Task brief -
State the number of lines in these records holding "subtract". Say nothing more.
══ Record extracts ══
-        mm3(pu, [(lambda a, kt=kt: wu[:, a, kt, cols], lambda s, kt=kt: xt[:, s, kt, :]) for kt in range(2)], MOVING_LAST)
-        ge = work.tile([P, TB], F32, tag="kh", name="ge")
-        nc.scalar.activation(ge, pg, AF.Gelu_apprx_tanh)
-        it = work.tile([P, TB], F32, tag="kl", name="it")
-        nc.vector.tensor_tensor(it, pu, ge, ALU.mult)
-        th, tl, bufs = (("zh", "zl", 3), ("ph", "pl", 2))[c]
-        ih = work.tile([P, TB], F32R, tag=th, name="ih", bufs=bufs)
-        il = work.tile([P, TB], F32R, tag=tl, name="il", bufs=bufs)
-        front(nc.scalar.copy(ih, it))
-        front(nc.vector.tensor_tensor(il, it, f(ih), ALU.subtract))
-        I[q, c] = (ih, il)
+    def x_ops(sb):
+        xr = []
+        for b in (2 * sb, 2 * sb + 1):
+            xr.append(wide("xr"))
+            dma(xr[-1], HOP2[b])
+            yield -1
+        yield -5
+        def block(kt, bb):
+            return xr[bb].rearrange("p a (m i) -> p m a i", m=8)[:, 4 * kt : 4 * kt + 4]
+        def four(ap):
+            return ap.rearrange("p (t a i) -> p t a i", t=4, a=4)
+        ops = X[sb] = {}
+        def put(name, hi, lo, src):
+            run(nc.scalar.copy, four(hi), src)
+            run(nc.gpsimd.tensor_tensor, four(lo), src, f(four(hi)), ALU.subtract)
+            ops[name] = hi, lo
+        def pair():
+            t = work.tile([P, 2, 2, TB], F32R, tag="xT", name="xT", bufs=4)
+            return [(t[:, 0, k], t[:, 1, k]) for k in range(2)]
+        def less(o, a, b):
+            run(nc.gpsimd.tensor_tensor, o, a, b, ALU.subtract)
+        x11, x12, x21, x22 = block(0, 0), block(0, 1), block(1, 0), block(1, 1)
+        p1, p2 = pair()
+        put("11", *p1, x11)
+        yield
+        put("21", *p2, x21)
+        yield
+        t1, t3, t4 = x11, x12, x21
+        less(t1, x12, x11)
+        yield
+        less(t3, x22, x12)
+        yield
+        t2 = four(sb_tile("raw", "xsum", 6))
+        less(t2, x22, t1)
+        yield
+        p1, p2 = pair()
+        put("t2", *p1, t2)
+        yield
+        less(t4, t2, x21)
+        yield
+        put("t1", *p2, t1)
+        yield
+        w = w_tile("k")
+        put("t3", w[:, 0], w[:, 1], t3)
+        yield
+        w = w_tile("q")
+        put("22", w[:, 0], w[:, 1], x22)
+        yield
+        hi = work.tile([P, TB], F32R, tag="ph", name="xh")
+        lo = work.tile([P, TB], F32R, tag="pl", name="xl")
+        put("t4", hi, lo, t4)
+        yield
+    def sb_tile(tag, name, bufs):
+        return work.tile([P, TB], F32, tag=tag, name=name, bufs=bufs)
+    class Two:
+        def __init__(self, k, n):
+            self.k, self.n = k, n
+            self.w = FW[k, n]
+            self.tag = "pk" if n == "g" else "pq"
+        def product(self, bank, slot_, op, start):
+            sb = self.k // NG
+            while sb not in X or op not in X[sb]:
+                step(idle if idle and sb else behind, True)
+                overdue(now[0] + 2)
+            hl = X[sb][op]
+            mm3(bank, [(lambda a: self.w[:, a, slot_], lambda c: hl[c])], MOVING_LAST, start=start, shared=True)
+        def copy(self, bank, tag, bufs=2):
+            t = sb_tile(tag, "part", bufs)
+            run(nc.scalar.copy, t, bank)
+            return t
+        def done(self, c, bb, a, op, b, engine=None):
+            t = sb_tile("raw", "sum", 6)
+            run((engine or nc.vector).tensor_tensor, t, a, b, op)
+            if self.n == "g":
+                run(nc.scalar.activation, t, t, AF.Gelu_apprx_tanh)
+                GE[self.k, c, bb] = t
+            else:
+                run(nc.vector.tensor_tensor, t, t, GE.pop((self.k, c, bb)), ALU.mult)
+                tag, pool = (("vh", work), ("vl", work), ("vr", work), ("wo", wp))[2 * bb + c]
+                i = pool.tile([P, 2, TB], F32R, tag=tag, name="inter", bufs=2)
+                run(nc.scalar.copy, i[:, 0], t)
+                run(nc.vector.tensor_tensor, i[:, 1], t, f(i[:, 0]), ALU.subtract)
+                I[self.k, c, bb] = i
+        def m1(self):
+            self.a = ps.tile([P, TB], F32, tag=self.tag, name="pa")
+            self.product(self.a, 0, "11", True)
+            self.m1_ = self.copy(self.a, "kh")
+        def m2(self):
═══
Solution for this task -
4